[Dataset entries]
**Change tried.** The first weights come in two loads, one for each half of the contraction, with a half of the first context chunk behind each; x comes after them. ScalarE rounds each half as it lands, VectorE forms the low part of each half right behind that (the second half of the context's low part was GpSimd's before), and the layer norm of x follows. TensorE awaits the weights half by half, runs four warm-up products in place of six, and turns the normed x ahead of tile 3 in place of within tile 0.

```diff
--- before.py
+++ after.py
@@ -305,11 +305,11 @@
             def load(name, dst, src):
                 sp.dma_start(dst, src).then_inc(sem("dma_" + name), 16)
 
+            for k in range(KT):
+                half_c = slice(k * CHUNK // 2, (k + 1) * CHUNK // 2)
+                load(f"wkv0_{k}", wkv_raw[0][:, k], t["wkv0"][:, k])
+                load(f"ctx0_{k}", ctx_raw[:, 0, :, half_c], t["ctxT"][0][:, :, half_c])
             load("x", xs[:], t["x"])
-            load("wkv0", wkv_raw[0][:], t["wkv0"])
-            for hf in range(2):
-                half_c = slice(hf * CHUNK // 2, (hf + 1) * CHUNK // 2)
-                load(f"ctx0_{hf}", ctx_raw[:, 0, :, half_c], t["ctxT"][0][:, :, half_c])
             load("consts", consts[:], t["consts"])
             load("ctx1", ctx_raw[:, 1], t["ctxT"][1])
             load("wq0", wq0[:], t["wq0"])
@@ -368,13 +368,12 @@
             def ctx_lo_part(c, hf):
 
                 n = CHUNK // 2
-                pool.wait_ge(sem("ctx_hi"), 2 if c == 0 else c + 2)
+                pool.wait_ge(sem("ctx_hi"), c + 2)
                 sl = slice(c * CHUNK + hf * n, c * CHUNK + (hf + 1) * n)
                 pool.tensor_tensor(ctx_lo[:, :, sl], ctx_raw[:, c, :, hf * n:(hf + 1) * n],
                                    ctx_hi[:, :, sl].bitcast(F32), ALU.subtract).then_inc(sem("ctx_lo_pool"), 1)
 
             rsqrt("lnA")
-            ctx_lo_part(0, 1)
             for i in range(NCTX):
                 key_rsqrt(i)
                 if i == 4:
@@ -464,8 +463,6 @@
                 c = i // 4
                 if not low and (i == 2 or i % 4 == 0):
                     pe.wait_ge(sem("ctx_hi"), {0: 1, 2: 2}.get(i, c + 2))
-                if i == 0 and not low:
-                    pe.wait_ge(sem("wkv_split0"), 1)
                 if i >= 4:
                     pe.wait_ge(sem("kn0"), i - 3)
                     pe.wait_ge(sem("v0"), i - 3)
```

What you will do: Could you copy each line above word for word?

Written response:
**Change tried.** The first weights come in two loads, one for each half of the contraction, with a half of the first context chunk behind each; x comes after them. ScalarE rounds each half as it lands, VectorE forms the low part of each half right behind that (the second half of the context's low part was GpSimd's before), and the layer norm of x follows. TensorE awaits the weights half by half, runs four warm-up products in place of six, and turns the normed x ahead of tile 3 in place of within tile 0.

```diff
--- before.py
+++ after.py
@@ -305,11 +305,11 @@
             def load(name, dst, src):
                 sp.dma_start(dst, src).then_inc(sem("dma_" + name), 16)
 
+            for k in range(KT):
+                half_c = slice(k * CHUNK // 2, (k + 1) * CHUNK // 2)
+                load(f"wkv0_{k}", wkv_raw[0][:, k], t["wkv0"][:, k])
+                load(f"ctx0_{k}", ctx_raw[:, 0, :, half_c], t["ctxT"][0][:, :, half_c])
             load("x", xs[:], t["x"])
-            load("wkv0", wkv_raw[0][:], t["wkv0"])
-            for hf in range(2):
-                half_c = slice(hf * CHUNK // 2, (hf + 1) * CHUNK // 2)
-                load(f"ctx0_{hf}", ctx_raw[:, 0, :, half_c], t["ctxT"][0][:, :, half_c])
             load("consts", consts[:], t["consts"])
             load("ctx1", ctx_raw[:, 1], t["ctxT"][1])
             load("wq0", wq0[:], t["wq0"])
@@ -368,13 +368,12 @@
             def ctx_lo_part(c, hf):
 
                 n = CHUNK // 2
-                pool.wait_ge(sem("ctx_hi"), 2 if c == 0 else c + 2)
+                pool.wait_ge(sem("ctx_hi"), c + 2)
                 sl = slice(c * CHUNK + hf * n, c * CHUNK + (hf + 1) * n)
                 pool.tensor_tensor(ctx_lo[:, :, sl], ctx_raw[:, c, :, hf * n:(hf + 1) * n],
                                    ctx_hi[:, :, sl].bitcast(F32), ALU.subtract).then_inc(sem("ctx_lo_pool"), 1)
 
             rsqrt("lnA")
-            ctx_lo_part(0, 1)
             for i in range(NCTX):
                 key_rsqrt(i)
                 if i == 4:
@@ -464,8 +463,6 @@
                 c = i // 4
                 if not low and (i == 2 or i % 4 == 0):
                     pe.wait_ge(sem("ctx_hi"), {0: 1, 2: 2}.get(i, c + 2))
-                if i == 0 and not low:
-                    pe.wait_ge(sem("wkv_split0"), 1)
                 if i >= 4:
                     pe.wait_ge(sem("kn0"), i - 3)
                     pe.wait_ge(sem("v0"), i - 3)
```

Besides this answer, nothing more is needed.